Tokenizer: 对string进行分词

Token filter: 对分词后的terms进行过滤，例如转换成小写字母，删除stop words

ES内置的几种Analyzers:
· Standard analyzer
· Simple analyzer
· Whitespace analyzer
· Language analyzer

其中，Language analyzer 可以针对很多语言进行分词，包括中文。

何时使用Analyzer

When we index a document, its full-text fields are analyzed into terms that are used to create the inverted index. However, when we search on a full-text field, we need to pass the query string through the same analysis process, to ensure that we are searching for terms in the same form as those that exist in the index.

Full-text queries, understand how each field is defined, and so they can do the right thing:

When you query a full-text field, the query will apply the same analyzer to the query string to produce the correct list of terms to search for.

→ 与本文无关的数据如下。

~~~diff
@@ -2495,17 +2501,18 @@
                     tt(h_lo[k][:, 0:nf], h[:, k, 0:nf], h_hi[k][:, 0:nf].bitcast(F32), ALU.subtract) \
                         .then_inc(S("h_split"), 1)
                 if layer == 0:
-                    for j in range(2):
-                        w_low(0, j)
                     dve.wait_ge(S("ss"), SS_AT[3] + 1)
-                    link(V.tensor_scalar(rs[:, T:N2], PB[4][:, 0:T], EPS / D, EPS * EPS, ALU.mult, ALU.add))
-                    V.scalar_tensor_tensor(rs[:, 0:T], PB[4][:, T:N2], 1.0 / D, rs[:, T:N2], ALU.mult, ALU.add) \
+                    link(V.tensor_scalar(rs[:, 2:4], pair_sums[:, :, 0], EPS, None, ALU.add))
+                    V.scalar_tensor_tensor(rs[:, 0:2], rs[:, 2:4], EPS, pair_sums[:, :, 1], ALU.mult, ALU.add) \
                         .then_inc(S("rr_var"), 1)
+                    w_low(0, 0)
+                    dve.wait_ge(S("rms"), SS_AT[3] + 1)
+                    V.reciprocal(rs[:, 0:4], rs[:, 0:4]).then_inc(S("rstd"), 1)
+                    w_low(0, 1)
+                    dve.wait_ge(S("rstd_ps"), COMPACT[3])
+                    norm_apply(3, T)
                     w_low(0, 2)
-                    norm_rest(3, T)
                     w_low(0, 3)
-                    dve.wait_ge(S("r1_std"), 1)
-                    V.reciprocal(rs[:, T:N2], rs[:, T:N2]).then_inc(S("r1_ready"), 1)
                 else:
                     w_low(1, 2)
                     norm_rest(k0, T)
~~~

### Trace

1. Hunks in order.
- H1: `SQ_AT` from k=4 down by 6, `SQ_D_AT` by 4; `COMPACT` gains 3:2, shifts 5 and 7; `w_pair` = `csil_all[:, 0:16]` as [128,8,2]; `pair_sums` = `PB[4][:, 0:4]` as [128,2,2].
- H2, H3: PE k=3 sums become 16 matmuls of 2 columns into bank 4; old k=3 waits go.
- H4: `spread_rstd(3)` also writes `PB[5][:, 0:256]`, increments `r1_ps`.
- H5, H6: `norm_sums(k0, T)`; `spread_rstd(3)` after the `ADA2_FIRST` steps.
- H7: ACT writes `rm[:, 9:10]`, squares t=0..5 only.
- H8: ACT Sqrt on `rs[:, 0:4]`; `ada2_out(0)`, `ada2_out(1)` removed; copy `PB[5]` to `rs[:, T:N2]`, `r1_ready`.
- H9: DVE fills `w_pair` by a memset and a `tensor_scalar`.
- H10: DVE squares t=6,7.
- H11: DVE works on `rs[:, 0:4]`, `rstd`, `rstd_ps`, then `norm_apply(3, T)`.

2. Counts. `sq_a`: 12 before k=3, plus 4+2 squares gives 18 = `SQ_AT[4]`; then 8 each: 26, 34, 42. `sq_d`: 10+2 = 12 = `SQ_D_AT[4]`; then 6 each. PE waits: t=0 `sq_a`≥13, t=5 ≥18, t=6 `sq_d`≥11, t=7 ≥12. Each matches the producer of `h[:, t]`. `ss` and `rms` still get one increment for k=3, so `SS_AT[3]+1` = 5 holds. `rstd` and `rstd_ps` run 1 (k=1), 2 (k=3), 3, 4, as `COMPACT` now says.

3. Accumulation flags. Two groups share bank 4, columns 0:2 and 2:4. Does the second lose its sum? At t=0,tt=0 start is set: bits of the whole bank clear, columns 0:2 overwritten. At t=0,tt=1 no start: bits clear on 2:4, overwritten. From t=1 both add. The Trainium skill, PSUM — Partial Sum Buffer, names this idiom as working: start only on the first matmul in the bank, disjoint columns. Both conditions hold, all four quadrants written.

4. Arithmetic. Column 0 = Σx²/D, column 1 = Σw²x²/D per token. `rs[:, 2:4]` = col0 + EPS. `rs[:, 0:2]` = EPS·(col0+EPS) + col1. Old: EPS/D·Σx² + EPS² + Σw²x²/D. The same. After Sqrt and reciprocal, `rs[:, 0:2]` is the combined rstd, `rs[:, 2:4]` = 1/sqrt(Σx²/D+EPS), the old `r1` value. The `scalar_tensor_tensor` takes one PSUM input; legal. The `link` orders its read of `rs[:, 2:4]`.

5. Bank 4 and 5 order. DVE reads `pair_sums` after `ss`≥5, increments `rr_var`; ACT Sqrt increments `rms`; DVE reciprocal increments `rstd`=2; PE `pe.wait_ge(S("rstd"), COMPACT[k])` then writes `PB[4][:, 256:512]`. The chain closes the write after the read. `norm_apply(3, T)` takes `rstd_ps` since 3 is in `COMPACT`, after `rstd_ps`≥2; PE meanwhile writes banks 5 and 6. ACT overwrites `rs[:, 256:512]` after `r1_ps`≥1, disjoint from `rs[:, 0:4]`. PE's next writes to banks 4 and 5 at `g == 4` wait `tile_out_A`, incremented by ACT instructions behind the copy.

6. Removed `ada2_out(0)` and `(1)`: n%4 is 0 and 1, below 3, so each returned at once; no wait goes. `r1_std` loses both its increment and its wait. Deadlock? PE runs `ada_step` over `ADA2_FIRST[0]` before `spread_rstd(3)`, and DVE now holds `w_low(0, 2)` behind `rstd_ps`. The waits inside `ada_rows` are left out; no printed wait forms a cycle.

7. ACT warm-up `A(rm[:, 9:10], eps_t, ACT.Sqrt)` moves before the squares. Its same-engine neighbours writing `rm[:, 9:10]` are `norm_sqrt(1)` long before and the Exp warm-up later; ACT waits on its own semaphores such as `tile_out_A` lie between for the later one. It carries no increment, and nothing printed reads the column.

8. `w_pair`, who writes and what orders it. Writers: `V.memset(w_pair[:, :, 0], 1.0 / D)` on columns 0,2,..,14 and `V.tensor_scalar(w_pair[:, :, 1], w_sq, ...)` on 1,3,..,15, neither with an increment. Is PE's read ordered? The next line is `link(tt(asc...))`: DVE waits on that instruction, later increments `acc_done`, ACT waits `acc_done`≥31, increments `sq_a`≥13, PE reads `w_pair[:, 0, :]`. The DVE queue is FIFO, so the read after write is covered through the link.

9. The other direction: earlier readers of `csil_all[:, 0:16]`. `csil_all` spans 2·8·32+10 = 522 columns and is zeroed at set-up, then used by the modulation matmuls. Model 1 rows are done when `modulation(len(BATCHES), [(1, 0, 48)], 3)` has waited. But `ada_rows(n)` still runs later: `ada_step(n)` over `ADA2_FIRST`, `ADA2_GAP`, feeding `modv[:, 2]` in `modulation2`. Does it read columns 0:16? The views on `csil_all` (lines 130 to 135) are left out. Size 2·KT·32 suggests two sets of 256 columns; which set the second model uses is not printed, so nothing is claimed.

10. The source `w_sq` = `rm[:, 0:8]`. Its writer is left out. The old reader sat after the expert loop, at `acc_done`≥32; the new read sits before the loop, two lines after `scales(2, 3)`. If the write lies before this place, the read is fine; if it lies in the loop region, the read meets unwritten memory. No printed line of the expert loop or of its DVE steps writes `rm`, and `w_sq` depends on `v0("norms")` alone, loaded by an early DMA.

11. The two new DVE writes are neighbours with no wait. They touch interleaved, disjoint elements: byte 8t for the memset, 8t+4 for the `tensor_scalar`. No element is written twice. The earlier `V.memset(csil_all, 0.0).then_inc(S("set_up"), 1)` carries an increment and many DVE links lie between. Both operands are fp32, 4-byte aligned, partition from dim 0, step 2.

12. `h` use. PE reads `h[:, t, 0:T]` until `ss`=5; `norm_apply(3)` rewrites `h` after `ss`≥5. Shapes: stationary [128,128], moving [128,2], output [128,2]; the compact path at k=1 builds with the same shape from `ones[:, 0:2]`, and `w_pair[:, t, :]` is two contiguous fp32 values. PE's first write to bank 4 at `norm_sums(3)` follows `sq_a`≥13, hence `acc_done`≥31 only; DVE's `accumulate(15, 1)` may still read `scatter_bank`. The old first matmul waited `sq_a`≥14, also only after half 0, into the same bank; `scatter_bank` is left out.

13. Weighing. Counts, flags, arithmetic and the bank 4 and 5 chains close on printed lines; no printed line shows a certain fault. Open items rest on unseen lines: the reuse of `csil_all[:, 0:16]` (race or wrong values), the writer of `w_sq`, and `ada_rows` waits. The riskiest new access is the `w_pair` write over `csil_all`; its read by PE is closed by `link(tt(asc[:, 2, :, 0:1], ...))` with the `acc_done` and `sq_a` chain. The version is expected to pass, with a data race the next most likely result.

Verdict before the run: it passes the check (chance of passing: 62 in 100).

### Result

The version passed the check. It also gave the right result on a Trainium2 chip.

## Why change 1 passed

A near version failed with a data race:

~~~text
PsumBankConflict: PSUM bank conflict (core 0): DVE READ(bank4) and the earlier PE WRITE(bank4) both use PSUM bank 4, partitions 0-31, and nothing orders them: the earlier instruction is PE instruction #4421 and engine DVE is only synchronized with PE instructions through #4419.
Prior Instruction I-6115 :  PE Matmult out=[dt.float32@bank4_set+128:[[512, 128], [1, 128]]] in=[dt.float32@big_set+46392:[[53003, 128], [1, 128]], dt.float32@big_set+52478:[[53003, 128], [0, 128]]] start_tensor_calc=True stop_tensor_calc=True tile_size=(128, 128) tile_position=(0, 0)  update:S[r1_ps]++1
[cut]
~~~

When you query an exact-value field, the query will not analyze the query string, but instead search for the exact value that you have specified.

什么是 full-text field 与 exact-value field ?

简单使用Analyzer

下面，我们将使用Standard Analyzer来对一句话进行分词：

不指定任何index

curl -XGET 'localhost:9200/_analyze?analyzer=standard&pretty' -d 'hello 100, this is me!'
--> 返回如下结果
{
  "tokens" : [ {
    "token" : "hello",
    "start_offset" : 0,
    "end_offset" : 5,
    "type" : "<ALPHANUM>",
    "position" : 1
  }, {
    "token" : "100",
    "start_offset" : 6,
    "end_offset" : 9,
    "type" : "<NUM>",
    "position" : 2
  }, {
    "token" : "this",
    "start_offset" : 11,
    "end_offset" : 15,
    "type" : "<ALPHANUM>",
    "position" : 3
  }, {
    "token" : "is",
    "start_offset" : 16,
    "end_offset" : 18,
    "type" : "<ALPHANUM>",
    "position" : 4
  }, {
    "token" : "me",
    "start_offset" : 19,
    "end_offset" : 21,
    "type" : "<ALPHANUM>",
    "position" : 5
  } ]
}

2. 对HTML进行分词

curl -XGET 'localhost:9200/_analyze?tokenizer=keyword&token_filters=lowercase&char_filters=html_strip&pretty' -d 'this is a <b>test</b>'
--> 返回如下结果
{
  "tokens" : [ {
    "token" : "this is a test",
    "start_offset" : 0,
    "end_offset" : 21,
    "type" : "word",
    "position" : 1
  } ]
}

3. 指定一个特定的index进行分词

curl -XGET 'localhost:9200/test/_analyze?text=100+this+is+a+test+!'

当然，这要求test index存在，并且它含有analyzer（每个index都有一个默认的analyzer）。